Помня о том, как некогда сам хотел все забыть, я понимал, чем вызвана эта эйфория, но мириться со слепотой и неведением я был не готов. Я не принимал участия в общем ликовании; мне было не до веселья. Я не хотел провести остаток жизни в плясках, или наблюдая за фейерверками. Довольно скоро музыканты и нарядно одетые люди стали вызывать у меня отвращение. Девушке же веселье пришлось по душе, оно полностью ее преобразило, чудесным образом вдохнув в нее жизнь. Исчезли слабость и апатия, она бегала по магазинам, скупая наряды и косметику, посещала парикмахерские и салоны красоты. Она стала другим человеком. Она уже не была стеснительной, с легкостью заводила дружбу с новыми знакомыми, и, черпая уверенность в их благосклонности, стала жизнерадостной и независимой. Мы почти не виделись; частенько я даже не знал, где она. Ко мне она приходила, только когда ей требовались деньги, которые тут же ей выдавались. Для меня ситуация складывалась не лучшим образом. Я хотел прекратить все это.

Невозможно отгораживаться от мира вечно. Судьба планеты волновала меня, и как бы ни разворачивались события, я хотел принимать в них активное участие. Нескончаемые празднования наскучили, от них так и веяло пороком, это был пир во время чумы. Люди обманывали себя, поддаваясь ложному ощущению безопасности, потакая собственным слабостям и принимая желаемое за действительное. Я не верил ни секунды, что кто-то из них спасется.
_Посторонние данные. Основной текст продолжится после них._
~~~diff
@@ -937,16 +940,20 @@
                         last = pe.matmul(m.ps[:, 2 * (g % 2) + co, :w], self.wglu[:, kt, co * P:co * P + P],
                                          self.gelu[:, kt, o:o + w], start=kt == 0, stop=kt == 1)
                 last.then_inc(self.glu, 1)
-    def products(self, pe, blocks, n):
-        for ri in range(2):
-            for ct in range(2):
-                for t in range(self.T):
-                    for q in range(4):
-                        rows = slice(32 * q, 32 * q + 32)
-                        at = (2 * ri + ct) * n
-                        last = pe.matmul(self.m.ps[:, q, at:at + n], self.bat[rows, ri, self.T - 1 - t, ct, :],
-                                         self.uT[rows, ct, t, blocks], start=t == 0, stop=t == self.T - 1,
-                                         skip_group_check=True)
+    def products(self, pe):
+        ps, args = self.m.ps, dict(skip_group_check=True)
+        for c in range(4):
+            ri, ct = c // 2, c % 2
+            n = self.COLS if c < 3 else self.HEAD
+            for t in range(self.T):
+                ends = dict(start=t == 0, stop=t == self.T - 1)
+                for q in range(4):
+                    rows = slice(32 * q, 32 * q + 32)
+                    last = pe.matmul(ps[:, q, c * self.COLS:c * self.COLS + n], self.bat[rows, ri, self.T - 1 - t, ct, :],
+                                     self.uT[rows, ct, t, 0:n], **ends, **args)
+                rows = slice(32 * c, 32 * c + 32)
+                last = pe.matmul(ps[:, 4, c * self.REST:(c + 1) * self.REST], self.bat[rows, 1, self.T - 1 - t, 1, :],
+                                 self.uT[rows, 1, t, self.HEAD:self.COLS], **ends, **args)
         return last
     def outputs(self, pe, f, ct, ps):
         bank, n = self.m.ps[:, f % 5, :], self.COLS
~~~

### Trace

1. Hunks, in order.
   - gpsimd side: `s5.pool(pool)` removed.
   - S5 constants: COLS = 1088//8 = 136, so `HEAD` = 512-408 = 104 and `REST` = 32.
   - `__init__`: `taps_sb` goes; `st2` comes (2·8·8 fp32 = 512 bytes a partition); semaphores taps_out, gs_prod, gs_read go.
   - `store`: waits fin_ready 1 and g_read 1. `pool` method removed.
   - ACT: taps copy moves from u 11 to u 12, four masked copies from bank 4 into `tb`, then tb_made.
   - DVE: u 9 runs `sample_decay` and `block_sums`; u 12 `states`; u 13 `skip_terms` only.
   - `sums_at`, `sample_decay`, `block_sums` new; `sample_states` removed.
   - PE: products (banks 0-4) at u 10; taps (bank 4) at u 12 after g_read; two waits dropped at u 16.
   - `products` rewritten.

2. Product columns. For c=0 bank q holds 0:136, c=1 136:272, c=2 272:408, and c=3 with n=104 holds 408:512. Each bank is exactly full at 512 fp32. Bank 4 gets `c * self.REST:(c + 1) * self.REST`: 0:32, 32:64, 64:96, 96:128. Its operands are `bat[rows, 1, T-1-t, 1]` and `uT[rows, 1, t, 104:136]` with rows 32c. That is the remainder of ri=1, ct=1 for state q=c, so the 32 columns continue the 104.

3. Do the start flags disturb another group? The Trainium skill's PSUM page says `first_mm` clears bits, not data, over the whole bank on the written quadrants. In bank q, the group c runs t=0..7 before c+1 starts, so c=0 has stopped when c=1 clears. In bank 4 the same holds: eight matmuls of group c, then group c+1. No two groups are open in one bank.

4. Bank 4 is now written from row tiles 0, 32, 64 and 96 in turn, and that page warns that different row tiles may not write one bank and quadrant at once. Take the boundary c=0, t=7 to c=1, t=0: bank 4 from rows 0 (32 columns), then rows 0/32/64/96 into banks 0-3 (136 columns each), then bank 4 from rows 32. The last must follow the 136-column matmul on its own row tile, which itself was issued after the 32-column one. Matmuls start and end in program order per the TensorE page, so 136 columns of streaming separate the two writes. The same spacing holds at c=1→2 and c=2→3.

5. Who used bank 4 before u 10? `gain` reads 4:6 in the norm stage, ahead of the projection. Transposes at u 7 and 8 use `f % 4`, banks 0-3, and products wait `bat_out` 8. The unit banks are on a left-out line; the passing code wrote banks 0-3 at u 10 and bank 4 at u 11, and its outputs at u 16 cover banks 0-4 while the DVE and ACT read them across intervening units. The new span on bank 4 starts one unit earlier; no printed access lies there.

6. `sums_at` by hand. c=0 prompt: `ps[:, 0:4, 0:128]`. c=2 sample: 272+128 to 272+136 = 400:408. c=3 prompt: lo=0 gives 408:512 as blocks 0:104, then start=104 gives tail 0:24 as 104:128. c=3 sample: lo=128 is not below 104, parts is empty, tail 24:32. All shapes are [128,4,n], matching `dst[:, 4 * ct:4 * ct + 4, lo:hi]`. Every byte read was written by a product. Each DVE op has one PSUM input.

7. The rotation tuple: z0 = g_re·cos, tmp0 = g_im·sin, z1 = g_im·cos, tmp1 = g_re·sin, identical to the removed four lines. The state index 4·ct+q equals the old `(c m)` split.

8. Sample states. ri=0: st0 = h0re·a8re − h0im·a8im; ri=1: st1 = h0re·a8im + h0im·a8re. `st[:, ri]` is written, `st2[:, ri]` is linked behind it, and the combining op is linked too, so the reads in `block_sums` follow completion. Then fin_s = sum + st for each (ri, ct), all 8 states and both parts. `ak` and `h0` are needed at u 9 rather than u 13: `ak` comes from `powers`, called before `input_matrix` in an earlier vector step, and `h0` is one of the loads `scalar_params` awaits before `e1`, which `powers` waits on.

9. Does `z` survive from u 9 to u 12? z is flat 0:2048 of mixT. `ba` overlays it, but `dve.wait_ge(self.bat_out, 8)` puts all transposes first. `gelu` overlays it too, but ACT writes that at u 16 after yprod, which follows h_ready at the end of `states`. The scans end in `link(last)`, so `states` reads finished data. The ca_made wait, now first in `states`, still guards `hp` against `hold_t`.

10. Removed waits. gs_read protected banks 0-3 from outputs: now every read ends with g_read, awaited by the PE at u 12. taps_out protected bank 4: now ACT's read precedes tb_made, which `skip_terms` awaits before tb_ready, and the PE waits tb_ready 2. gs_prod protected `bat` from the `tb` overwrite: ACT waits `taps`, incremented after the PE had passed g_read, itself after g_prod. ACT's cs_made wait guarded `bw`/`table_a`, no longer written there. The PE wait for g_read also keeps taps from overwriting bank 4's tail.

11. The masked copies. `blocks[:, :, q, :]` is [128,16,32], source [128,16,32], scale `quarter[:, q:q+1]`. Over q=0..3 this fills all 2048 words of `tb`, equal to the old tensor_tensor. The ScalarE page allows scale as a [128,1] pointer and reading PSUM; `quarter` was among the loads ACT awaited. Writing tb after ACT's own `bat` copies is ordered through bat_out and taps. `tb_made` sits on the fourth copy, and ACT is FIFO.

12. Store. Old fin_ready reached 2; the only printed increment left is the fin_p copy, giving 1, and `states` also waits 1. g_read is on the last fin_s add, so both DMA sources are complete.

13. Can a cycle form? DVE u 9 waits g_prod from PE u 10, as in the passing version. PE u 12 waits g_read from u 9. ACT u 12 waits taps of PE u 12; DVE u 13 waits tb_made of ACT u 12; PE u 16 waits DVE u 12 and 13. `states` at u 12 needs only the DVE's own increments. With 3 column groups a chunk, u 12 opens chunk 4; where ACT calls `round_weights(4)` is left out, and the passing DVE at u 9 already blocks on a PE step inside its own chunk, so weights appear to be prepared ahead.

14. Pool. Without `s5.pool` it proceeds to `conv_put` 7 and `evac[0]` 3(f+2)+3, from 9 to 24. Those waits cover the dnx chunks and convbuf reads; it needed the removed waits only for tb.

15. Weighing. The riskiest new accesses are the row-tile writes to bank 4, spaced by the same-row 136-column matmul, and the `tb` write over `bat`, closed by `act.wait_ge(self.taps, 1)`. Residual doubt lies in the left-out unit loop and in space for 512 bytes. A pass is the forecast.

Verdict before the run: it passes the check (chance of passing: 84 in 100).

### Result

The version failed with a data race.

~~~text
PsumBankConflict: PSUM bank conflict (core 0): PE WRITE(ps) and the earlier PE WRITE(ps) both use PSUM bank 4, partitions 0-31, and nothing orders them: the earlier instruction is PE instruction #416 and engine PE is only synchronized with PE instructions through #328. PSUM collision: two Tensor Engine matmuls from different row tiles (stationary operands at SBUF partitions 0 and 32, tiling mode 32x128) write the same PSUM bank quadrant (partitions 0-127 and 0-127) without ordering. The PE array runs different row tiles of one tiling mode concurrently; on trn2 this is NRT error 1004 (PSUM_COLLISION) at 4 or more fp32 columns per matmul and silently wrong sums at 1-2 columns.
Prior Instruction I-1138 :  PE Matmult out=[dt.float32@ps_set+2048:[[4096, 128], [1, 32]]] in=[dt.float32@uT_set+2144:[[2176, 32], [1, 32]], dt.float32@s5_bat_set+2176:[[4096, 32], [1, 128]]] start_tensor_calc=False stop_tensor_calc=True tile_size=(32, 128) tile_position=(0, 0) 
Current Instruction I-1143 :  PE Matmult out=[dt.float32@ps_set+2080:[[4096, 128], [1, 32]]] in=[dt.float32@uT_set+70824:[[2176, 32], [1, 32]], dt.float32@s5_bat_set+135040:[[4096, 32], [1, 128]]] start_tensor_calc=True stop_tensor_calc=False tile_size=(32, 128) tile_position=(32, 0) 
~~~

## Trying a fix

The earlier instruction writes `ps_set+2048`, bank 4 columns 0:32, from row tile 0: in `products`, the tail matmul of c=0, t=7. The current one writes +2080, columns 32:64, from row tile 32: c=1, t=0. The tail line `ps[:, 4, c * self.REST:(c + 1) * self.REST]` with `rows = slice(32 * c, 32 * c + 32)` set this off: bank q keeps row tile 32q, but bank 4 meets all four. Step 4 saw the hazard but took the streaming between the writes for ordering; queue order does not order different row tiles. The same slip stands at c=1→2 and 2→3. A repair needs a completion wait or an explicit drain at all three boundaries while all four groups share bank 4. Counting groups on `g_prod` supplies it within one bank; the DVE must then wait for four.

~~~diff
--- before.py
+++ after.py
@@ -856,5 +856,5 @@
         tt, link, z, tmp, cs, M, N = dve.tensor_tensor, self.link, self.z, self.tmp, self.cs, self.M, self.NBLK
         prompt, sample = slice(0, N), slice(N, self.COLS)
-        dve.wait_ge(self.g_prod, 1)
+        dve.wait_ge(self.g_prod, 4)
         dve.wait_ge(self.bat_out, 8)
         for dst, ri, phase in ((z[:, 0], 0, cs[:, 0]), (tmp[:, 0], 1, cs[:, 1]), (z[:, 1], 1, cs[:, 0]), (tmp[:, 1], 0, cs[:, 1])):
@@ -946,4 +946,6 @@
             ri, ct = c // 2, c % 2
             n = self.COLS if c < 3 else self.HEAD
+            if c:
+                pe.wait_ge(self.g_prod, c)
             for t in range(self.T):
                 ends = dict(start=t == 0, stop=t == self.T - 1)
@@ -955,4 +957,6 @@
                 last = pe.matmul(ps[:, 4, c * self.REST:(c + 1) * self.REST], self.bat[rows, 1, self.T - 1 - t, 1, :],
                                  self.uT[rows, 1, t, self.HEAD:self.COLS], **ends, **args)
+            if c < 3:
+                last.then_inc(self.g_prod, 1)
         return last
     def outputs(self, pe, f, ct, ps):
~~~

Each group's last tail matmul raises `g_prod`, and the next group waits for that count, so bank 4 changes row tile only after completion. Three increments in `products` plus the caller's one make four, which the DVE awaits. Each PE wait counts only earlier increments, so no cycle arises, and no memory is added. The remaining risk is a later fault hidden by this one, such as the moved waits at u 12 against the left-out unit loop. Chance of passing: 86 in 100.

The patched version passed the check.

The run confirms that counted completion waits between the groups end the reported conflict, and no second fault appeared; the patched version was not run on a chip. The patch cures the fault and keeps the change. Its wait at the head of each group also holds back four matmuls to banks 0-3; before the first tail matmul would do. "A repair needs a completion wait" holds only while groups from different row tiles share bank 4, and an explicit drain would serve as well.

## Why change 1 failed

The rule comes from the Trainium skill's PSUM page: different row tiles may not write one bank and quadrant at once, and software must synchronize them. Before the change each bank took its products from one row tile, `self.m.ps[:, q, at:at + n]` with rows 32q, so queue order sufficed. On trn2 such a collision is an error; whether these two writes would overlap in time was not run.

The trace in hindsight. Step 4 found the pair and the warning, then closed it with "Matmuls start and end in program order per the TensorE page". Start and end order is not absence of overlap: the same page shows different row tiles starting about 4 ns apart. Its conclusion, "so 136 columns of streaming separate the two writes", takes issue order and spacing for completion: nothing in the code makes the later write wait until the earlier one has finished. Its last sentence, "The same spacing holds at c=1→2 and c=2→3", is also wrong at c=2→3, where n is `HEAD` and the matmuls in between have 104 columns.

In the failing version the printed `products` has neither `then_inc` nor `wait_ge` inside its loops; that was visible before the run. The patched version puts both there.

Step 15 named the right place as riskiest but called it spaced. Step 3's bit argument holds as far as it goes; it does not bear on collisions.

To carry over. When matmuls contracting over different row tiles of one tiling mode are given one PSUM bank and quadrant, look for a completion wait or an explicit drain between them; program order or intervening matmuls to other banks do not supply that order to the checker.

Я внимательно следил за погодой; стояли ясные и теплые дни. Но тепла было все же недостаточно. Я заметил, что температура резко падает после заката и становится ощутимо холоднее. То был верный знак. Когда я говорил об этом, меня убеждали, что сейчас просто такой сезон. Ведь у солнца должно быть много силы. Я стал замечать и другие признаки изменения климата. Растения в тропических садах начали хиреть. Я спросил у служащего, отчего. Он с подозрением посмотрел на меня и пробормотал что-то уклончивое; когда же я стал настаивать, он сказал, что его ждет главный садовник, и убежал. Я заговорил о прохладных вечерах с местными жителями, увидев, как странно они одеты, когда выходят на улицу. Очевидно, они не привыкли даже к такой умеренно пониженной температуре, у них просто не было подходящей одежды. Они тоже отвечали уклончиво и с тревогой поглядывали на меня. В свете новых законов, они, наверное, приняли меня за провокатора.

Мой знакомый, занимающий пост в правительстве, остановился в городе на дозаправку самолета. Я связался с ним, хотел расспросить, что где происходит. На контакт он не шел. Мне было ясно по какой причине, и я не стал на него давить. Он не мог знать наверняка, на чьей я стороне. Ошибок не прощали. От всех и каждого требовалась полнейшая безоговорочная преданность. Неосторожная фраза могла погубить любого. Он все же согласился, хотя и неохотно, взять меня в свой самолет, но доставить готов был только до одного из островов архипелага. По карте я посмотрел, что остров, где обитают индри, совсем недалеко, и я пообещал себе краткий визит к лемурам, прежде чем направиться к театру военных действий.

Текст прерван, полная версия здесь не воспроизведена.